> Task item:
Each entry, in full: reproduce it exactly.

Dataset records
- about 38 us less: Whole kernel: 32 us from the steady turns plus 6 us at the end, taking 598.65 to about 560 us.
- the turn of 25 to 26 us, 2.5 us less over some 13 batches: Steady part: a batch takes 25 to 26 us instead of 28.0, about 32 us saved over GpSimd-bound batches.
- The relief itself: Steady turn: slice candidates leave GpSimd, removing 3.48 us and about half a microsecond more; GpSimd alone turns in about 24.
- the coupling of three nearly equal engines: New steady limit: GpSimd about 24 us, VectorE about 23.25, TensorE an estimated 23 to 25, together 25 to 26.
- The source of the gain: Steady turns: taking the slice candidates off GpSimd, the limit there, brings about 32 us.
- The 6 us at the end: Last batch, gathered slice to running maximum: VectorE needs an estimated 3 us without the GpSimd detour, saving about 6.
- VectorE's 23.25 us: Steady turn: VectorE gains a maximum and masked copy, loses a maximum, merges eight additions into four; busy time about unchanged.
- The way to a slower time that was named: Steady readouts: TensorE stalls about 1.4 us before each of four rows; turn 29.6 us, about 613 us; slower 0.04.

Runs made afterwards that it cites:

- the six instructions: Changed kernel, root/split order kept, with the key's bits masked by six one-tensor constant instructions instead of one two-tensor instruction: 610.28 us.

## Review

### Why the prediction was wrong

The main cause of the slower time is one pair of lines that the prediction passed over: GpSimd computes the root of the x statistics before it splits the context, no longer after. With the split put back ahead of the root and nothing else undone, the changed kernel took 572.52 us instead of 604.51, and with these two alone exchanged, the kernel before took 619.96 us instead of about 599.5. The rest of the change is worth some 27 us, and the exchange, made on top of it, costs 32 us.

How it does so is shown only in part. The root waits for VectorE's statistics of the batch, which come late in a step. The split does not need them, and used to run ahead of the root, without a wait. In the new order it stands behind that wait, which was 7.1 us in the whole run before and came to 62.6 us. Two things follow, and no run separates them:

> Reply to the task:
- about 38 us less: Whole kernel: 32 us from the steady turns plus 6 us at the end, taking 598.65 to about 560 us.
- the turn of 25 to 26 us, 2.5 us less over some 13 batches: Steady part: a batch takes 25 to 26 us instead of 28.0, about 32 us saved over GpSimd-bound batches.
- The relief itself: Steady turn: slice candidates leave GpSimd, removing 3.48 us and about half a microsecond more; GpSimd alone turns in about 24.
- the coupling of three nearly equal engines: New steady limit: GpSimd about 24 us, VectorE about 23.25, TensorE an estimated 23 to 25, together 25 to 26.
- The source of the gain: Steady turns: taking the slice candidates off GpSimd, the limit there, brings about 32 us.
- The 6 us at the end: Last batch, gathered slice to running maximum: VectorE needs an estimated 3 us without the GpSimd detour, saving about 6.
- VectorE's 23.25 us: Steady turn: VectorE gains a maximum and masked copy, loses a maximum, merges eight additions into four; busy time about unchanged.
- The way to a slower time that was named: Steady readouts: TensorE stalls about 1.4 us before each of four rows; turn 29.6 us, about 613 us; slower 0.04.

Runs made afterwards that it cites:

- the six instructions: Changed kernel, root/split order kept, with the key's bits masked by six one-tensor constant instructions instead of one two-tensor instruction: 610.28 us.

## Review

### Why the prediction was wrong

The main cause of the slower time is one pair of lines that the prediction passed over: GpSimd computes the root of the x statistics before it splits the context, no longer after. With the split put back ahead of the root and nothing else undone, the changed kernel took 572.52 us instead of 604.51, and with these two alone exchanged, the kernel before took 619.96 us instead of about 599.5. The rest of the change is worth some 27 us, and the exchange, made on top of it, costs 32 us.

How it does so is shown only in part. The root waits for VectorE's statistics of the batch, which come late in a step. The split does not need them, and used to run ahead of the root, without a wait. In the new order it stands behind that wait, which was 7.1 us in the whole run before and came to 62.6 us. Two things follow, and no run separates them:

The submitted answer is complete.